As I sat watching Kenny MacAskill trying to persuade the Scottish Parliament that he’d done the right thing by releasing the Lockerbie bomber, I kept remembering the face of Shannon Davis. It was an image I first encountered ten years ago while working on a television documentary on the effects of the atrocity. Shannon was a bright nineteen-year-old from Connecticut, a student at Syracuse University, and one of the 270 people who died when Pan Am 103 blew apart over Lockerbie in December 1988. I’ve seen many images from the Lockerbie calamity since but none has stayed with me like the picture of Shannon’s pretty, smiling face.
I’m still not sure why Shannon haunts me the way she does. Maybe it’s because I have a daughter who was roughly Shannon’s age in 1988, who’d been to school in the USA and returned with a broad American accent. Maybe it was because Shannon and her pals had enjoyed themselves wandering around my home city of Edinburgh in the weeks before they boarded Pan Am 103. Maybe it was because I’d spent an evening with Shannon’s mother Jane who had conjured up a vivid, loving picture of her younger daughter.
Maybe it was because there was a terrible twist to Jane Davis’s grief, because it was she who’d persuaded Shannon to make the fatal trip.
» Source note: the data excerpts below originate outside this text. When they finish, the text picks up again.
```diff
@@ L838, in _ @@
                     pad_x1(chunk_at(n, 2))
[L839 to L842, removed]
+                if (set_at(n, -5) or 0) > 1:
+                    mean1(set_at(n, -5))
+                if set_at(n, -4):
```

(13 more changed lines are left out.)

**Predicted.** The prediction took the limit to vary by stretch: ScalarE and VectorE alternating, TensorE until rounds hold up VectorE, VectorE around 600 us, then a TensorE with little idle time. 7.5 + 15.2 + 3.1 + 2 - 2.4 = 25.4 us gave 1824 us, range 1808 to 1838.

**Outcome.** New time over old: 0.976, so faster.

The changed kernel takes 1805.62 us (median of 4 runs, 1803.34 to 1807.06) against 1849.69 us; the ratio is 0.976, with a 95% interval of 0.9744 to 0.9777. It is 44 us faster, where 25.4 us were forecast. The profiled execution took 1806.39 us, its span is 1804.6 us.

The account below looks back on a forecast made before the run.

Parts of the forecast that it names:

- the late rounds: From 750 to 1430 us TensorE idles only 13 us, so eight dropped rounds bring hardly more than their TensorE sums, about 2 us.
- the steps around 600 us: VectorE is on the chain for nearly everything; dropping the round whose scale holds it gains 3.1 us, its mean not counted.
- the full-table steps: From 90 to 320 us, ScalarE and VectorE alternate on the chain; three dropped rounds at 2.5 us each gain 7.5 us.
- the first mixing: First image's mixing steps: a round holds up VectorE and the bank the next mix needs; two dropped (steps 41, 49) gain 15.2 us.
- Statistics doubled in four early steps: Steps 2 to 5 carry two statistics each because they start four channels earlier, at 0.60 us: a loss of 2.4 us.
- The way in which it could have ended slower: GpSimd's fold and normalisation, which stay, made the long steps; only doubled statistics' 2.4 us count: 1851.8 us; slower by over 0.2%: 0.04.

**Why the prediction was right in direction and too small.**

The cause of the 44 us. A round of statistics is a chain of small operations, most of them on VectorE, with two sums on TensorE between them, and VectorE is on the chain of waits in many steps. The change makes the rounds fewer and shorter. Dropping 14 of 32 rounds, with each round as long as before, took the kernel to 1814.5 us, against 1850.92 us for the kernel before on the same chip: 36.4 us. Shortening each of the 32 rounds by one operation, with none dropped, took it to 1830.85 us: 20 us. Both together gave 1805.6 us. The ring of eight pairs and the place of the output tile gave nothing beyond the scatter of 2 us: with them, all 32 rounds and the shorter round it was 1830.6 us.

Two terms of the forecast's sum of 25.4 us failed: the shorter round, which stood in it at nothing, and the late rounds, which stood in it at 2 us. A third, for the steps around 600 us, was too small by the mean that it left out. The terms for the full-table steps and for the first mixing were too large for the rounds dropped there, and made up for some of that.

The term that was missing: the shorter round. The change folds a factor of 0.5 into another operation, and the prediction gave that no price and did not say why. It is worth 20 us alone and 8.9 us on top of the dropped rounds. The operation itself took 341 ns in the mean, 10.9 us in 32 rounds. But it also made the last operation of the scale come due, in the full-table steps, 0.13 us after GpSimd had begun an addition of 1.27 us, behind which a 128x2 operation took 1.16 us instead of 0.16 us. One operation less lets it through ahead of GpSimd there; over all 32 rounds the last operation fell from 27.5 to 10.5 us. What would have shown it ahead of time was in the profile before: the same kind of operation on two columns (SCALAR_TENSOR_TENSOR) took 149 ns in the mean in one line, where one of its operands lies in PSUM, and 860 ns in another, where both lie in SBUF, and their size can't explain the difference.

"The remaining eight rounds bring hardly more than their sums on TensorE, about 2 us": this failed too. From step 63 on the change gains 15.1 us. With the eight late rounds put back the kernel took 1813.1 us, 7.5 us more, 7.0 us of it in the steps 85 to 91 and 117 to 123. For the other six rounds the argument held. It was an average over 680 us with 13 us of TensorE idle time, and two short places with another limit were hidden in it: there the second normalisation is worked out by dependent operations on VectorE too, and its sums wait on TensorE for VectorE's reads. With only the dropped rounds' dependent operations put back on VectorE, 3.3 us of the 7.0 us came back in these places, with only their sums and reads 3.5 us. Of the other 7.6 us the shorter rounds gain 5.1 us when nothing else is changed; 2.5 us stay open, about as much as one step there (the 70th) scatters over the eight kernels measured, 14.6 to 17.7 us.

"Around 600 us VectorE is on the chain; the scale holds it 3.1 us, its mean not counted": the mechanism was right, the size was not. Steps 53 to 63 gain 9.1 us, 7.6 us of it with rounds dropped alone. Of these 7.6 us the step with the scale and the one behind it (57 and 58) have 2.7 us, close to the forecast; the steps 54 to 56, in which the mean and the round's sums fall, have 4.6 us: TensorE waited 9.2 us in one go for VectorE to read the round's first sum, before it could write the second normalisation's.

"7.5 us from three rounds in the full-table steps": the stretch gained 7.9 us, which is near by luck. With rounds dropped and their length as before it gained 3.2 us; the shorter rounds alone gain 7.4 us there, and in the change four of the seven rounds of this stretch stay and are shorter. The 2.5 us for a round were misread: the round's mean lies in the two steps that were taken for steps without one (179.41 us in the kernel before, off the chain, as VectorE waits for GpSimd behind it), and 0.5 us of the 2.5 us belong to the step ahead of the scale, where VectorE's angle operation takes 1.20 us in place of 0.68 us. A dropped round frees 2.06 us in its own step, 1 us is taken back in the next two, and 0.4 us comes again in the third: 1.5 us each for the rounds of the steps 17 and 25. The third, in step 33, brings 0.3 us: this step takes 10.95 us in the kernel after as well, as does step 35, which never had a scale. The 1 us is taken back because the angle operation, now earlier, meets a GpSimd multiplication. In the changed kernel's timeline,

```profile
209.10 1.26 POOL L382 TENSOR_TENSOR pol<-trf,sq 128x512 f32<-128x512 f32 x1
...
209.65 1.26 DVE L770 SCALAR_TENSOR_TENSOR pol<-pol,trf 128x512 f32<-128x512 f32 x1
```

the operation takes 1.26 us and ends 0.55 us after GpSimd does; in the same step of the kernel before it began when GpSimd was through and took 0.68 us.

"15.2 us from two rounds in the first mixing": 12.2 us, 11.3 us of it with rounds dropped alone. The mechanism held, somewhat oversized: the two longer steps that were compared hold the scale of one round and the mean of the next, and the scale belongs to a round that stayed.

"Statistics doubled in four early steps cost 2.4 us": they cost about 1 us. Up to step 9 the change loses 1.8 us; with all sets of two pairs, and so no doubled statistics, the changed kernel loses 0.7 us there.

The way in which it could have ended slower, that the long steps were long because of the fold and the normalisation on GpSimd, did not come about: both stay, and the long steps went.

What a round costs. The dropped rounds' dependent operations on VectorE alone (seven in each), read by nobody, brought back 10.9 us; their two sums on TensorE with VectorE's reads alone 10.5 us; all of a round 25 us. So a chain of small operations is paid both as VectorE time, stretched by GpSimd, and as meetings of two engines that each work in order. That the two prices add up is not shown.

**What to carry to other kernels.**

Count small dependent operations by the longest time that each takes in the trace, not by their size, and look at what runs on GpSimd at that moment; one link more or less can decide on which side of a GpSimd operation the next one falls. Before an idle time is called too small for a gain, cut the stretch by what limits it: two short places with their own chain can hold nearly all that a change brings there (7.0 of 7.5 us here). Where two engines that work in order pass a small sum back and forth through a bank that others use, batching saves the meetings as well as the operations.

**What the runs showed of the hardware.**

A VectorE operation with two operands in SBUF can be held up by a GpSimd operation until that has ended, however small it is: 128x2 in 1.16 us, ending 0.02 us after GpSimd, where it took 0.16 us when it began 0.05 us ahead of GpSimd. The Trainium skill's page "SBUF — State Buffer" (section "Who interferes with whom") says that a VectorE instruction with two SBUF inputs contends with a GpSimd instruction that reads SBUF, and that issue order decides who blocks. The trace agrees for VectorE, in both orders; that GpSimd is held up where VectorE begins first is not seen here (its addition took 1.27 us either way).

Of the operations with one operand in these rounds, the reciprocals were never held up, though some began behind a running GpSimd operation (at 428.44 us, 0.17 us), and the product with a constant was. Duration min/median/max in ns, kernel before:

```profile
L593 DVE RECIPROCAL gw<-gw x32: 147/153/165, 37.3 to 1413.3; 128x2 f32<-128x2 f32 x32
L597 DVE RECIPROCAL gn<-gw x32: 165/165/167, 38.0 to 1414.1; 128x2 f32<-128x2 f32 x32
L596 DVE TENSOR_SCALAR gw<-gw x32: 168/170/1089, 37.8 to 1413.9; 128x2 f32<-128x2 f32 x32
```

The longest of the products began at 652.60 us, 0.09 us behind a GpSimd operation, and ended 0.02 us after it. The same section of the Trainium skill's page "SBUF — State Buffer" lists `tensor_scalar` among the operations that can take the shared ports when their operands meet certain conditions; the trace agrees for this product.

Earlier that year Jane’s husband had been killed in a road accident in Saudi Arabia and Shannon had decided that the family was too hard-up to spend money sending her to Europe. ‘In fact she’d crumpled up the application form and thrown it in the trash,’ Jane told us. ‘I fished it out and told her that she had to go because that’s what her dad would have wanted for her. I’ve got to live with that.’
After MacAskill’s decision – and the outrageous but entirely predictable hero’s welcome accorded to Megrahi in Tripoli – I spent some time trying to contact Jane Davis to find out how she felt. In the end, my telephone search failed, but I was pretty sure that she’d be hurting, that the events in Scotland would have opened wounds that had never closed. Almost all the American families who were contacted by the British media were outraged by what they saw as MacAskill’s misguided and feeble decision.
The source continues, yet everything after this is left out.